296. Stephen Bloom on Jane Elliott’s Famous Experiment on Race and Brutality and What It Reveals About Today’s Racial Divide

This conversation explores the never-before-told true story of Jane Elliott and the “Blue-Eyes, Brown-Eyes Experiment” she made world-famous, using eye color to simulate racism.

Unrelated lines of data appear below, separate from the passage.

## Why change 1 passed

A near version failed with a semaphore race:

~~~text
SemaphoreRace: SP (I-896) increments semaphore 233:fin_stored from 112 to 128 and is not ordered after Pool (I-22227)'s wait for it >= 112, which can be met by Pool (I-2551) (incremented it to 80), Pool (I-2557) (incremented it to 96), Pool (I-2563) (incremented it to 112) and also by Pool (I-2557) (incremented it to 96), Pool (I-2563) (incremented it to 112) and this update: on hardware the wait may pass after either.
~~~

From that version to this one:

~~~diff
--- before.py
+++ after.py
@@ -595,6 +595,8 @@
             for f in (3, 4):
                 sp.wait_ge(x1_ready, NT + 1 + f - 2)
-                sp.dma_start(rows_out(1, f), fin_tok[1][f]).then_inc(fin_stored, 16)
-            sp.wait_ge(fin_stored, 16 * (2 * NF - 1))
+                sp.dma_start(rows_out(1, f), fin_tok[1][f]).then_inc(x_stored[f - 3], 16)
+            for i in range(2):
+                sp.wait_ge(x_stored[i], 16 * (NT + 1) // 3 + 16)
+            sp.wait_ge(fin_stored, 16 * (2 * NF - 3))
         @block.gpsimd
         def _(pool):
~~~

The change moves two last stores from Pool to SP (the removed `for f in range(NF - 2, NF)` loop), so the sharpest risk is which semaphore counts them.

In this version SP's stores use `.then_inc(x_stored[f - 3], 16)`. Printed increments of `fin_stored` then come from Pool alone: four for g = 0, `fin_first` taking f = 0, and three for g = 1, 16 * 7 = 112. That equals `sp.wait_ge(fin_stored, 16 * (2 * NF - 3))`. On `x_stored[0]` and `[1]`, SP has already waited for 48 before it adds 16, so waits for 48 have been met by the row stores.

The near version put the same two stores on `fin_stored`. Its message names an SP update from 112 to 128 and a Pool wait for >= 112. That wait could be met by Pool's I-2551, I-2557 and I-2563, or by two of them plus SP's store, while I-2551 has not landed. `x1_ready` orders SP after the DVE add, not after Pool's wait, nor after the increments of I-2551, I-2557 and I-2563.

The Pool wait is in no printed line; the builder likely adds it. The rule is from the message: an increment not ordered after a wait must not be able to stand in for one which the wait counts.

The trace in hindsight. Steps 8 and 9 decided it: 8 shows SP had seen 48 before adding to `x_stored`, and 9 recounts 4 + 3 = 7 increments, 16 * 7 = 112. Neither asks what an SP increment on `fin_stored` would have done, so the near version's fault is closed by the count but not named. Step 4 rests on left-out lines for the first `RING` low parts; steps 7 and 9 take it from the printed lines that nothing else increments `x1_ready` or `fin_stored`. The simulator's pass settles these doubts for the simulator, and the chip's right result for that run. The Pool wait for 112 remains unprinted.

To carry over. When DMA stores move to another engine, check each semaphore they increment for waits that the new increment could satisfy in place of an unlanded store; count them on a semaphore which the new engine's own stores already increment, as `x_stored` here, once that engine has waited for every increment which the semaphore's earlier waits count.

Shermer and Bloom discuss: Jane Elliott and how she came to conduct her famous experiment • reactions to it (in the classroom, locally, nationally, internationally) • whether the “experiment” was really more of a demonstration • public interest, from Johnny Carson to Oprah Winfrey • the questionable ethics of the experiment • what it reveals about tribalism, racism, obedience to authority, role playing, social proof • whether the experiment reveals hidden racist attitudes or creates them in children • Does it indicate bad apples or bad barrels? • race sensitivity training programs, then and now (and why they don’t really work) • what drives moral progress • the future of journalism.

Stephen Bloom is a professor of journalism at the University of Iowa. He is the author of Blue Eyes, Brown Eyes: A Cautionary Tale of Race and Brutality (University of California Press, 2021); The Audacity of Inez Burns: Dreams, Desire, Treachery & Ruin in the City of Gold (Regan Arts, 2018); Tears of Mermaids: The Secret Story of Pearls (St. Martin’s Press, 2011); The Oxford Project [with photographer Peter Feldstein] (Welcome Books, 2010); Inside the Writer’s Mind (Wiley, 2002); and Postville: A Clash of Cultures in Heartland America (Harcourt, 2000). He has worked for the Los Angeles Times, Dallas Morning News, San Jose Mercury News, Sacramento Bee, Latin America Daily Post, and Field News Service. He especially likes writing about every man/woman: the barista, bartender, baker, butcher, barber — or murderer-turned-prison employee.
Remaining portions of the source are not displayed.